Revolutionary history abounds with ruse, deception, disinformation, manipulation, diversion, and a variety of devious mechanisms in the struggle by political visionaries, from gnostics to secret societies to anarchists to Marxists and others, to impose their utopian schemas on the unsuspecting.  A technique encompassing that genre of mayhem that stands out and has been raised to the level of art is provocation (provokatsiya in the Russian).  Provocation was a mainstay of the Tsarist counterintelligence service, the Okhrana, and then perfected up to the strategic level by the Soviet security services from the Cheka, through the KGB, and now to the FSB, SVR, the GRU of the Russian Federation.  And, of course, it prospers in other counterintelligence-state cultures as well, such as Islam and China.

Simply put, provocation is a key element of political warfare and is a characteristic of the counterintelligence-state. Provocation connotes operational counterintelligence techniques that create conditions to instigate real or imagined opponents — especially notional ones — into some action that will further the state’s objectives at the expense of the opponent(s).  The idea here is to instigate something that otherwise would not occur, control the opponent, and ultimately put him out of action – or, better yet, keep controlling him long-term for some other political or operational purpose. This may be at the tactical level (a double agent operation aimed at discrediting an enemy intelligence service) or at the strategic level (the Trust and WiN operations focused on both domestic enemies and foreign intelligence services simultaneously).
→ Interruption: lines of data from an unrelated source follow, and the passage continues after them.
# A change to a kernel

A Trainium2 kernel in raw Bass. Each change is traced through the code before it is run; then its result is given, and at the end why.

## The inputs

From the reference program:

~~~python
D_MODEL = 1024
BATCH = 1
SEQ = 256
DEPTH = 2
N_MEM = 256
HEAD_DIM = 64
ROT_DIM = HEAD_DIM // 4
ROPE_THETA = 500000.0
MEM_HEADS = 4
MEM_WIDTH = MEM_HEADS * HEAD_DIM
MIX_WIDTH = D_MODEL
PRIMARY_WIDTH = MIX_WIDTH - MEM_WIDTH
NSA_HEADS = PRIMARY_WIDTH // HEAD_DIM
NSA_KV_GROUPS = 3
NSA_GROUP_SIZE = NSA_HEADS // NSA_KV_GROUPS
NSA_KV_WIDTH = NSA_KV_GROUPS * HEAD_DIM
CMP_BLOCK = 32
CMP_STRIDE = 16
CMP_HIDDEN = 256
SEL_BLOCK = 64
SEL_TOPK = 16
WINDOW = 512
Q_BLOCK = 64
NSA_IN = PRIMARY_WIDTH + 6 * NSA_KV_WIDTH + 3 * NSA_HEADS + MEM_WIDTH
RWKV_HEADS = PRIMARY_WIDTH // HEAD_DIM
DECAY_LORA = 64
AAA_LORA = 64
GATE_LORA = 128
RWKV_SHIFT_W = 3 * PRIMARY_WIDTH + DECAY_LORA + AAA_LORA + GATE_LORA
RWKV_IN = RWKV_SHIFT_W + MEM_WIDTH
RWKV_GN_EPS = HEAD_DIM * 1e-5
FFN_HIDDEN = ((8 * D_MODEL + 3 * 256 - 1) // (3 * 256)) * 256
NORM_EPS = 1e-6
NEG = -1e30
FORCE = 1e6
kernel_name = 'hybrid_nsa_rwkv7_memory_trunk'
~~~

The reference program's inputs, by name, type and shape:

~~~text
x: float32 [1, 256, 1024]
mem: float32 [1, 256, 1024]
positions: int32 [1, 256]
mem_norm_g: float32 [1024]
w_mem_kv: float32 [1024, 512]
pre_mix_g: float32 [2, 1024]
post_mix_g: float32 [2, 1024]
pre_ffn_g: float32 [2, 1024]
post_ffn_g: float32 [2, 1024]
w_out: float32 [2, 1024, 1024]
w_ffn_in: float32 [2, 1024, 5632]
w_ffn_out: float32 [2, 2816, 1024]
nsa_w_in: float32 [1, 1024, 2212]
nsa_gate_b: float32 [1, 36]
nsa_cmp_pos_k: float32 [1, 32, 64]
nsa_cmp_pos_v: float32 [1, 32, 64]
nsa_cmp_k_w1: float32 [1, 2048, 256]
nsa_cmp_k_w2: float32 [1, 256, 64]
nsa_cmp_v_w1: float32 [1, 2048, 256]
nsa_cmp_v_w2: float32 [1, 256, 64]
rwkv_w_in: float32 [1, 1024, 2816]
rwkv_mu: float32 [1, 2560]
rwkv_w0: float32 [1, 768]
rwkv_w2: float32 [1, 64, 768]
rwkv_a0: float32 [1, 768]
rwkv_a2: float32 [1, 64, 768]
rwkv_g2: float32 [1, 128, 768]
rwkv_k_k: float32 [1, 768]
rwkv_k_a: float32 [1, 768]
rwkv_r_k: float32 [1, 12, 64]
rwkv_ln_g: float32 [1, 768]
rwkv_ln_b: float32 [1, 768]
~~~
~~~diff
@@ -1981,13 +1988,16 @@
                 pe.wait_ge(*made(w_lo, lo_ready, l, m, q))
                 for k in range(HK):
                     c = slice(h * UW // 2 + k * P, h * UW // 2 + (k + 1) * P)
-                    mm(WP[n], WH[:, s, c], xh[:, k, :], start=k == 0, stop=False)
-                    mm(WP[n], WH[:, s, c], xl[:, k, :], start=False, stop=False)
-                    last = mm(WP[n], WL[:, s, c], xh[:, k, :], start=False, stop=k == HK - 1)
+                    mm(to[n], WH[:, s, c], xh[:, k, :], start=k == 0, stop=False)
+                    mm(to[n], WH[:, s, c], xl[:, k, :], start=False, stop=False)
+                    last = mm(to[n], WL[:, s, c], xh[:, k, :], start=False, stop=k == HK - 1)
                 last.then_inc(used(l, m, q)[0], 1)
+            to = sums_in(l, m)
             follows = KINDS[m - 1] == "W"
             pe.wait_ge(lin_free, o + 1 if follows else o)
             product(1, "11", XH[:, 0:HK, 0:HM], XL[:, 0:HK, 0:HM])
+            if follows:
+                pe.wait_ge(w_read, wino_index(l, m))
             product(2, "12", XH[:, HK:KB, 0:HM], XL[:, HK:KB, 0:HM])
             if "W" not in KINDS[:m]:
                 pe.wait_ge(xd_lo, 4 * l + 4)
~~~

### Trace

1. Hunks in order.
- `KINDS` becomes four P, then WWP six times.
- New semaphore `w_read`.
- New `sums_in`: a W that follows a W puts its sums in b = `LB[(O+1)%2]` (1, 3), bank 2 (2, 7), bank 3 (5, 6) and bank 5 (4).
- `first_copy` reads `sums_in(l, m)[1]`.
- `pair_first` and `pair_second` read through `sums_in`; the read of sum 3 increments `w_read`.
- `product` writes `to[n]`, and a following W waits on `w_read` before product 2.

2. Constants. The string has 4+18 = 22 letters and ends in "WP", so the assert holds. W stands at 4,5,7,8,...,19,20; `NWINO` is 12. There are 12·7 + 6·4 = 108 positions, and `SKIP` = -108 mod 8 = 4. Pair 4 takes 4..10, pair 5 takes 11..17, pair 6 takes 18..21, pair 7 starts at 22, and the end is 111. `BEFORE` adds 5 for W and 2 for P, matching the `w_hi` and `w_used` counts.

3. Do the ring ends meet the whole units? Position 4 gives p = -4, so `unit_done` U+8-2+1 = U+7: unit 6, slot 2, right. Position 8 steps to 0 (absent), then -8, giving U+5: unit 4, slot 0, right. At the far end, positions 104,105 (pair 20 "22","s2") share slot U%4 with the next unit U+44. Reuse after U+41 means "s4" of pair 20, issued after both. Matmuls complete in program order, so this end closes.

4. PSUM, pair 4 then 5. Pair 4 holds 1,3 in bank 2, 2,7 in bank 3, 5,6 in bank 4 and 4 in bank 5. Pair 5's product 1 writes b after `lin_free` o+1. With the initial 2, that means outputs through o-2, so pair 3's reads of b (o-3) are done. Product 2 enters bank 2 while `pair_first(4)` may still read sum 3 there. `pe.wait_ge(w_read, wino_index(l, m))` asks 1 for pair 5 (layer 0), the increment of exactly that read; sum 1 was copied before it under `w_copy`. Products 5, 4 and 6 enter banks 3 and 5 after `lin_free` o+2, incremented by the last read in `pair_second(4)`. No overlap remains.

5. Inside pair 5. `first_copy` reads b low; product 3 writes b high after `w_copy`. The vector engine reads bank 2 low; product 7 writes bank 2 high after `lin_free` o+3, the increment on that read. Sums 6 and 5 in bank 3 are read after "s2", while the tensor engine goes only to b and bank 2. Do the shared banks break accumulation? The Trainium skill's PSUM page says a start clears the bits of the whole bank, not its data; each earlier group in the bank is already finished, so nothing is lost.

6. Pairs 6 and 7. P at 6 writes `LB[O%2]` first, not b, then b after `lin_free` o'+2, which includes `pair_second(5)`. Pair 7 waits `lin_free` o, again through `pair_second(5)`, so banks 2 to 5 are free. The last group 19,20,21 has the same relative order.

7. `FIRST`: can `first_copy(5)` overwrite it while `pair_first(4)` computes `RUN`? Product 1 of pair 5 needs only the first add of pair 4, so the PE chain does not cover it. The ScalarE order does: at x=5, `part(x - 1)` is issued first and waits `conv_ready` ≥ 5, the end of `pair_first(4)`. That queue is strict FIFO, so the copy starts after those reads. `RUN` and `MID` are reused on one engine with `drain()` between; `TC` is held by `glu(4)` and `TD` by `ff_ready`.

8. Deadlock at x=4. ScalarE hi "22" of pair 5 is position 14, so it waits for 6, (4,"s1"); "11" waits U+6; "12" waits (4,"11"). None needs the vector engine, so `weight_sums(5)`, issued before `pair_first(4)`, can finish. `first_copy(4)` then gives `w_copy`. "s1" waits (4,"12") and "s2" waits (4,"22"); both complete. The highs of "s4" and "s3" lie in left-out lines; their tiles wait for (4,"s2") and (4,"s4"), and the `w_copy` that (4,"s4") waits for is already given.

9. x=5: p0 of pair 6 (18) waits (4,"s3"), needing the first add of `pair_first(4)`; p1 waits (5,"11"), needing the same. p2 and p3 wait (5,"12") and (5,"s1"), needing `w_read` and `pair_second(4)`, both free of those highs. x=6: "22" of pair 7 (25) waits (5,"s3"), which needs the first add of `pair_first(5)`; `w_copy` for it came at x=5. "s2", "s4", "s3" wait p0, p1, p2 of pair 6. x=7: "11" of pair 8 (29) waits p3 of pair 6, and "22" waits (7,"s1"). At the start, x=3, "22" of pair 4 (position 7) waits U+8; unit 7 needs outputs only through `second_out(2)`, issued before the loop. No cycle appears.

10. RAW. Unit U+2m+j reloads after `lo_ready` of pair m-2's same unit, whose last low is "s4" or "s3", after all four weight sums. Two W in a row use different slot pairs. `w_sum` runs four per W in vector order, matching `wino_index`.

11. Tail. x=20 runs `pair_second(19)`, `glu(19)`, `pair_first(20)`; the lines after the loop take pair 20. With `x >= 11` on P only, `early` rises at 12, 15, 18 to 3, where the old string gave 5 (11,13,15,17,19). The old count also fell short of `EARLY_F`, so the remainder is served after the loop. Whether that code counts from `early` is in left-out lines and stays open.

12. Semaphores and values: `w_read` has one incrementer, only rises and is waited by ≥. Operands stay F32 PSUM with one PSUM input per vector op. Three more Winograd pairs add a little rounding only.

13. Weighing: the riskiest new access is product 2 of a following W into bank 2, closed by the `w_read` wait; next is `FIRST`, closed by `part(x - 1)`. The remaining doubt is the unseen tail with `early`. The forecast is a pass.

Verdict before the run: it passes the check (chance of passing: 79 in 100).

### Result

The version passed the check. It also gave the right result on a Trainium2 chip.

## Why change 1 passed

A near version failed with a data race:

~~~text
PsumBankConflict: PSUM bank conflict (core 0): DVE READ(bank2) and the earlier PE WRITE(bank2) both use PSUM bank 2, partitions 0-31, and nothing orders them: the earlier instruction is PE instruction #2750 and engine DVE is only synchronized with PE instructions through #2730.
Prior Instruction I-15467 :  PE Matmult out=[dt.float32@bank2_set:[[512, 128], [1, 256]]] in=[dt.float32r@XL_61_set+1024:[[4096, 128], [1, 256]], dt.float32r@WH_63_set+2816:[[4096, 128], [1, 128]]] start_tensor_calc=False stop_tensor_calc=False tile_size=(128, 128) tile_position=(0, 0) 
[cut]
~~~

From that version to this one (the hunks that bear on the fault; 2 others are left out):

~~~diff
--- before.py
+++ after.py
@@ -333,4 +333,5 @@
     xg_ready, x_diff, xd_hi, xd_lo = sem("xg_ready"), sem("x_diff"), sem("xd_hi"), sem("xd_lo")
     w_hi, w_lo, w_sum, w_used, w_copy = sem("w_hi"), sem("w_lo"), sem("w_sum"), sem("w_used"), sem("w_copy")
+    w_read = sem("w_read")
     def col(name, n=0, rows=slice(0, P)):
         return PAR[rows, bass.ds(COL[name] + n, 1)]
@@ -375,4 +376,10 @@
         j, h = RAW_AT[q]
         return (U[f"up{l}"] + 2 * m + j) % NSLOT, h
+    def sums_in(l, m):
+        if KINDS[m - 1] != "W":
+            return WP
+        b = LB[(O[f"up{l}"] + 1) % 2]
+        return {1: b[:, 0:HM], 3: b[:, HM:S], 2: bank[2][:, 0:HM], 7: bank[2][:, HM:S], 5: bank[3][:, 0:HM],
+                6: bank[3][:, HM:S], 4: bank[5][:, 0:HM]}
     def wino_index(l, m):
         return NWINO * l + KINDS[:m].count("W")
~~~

This presentation will focus on foundational examples of provocation up through recent instances where the art of provocation produced grand scale political, military and strategic outcomes beneficial to Marxist movements and regimes, and state-related terrorist structures.  It will also briefly examine how the art of provocation has entered into the ethos of western security/intelligence services as well.

About the speaker:

Dr. Jack Dziak is a consultant in the fields of intelligence, counterintelligence, counter-deception, and national security affairs. He has served over five decades as a company president and as a senior intelligence officer and senior executive in the Office of the Secretary of Defense and in the Defense Intelligence Agency, with long experience in counterintelligence, hostile deception, counter deception, strategic intelligence, weapons proliferation intelligence, and intelligence education. He received his Ph.D. in Russian history from Georgetown University, is a graduate of the National War College, and is a recipient of numerous defense and intelligence awards and citations. He was the co-developer and co-director of the master’s degree program in Strategic Intelligence at the Defense Intelligence School, the original predecessor to the current National Intelligence University. He is an Adjunct Professor at the Institute of World Politics, and has taught at the National War College, National Intelligence University, Georgetown University, and The George Washington University; and lectures on intelligence, military affairs, and security issues throughout the US and abroad. Dr. Dziak is the author of the award-winning Chekisty: A History of the KGB, numerous other books, articles, and monographs, including The Military Relationship Between China and Russia, and Soviet Perceptions of Military Power. He currently is preparing a book on foreign counterintelligence systems.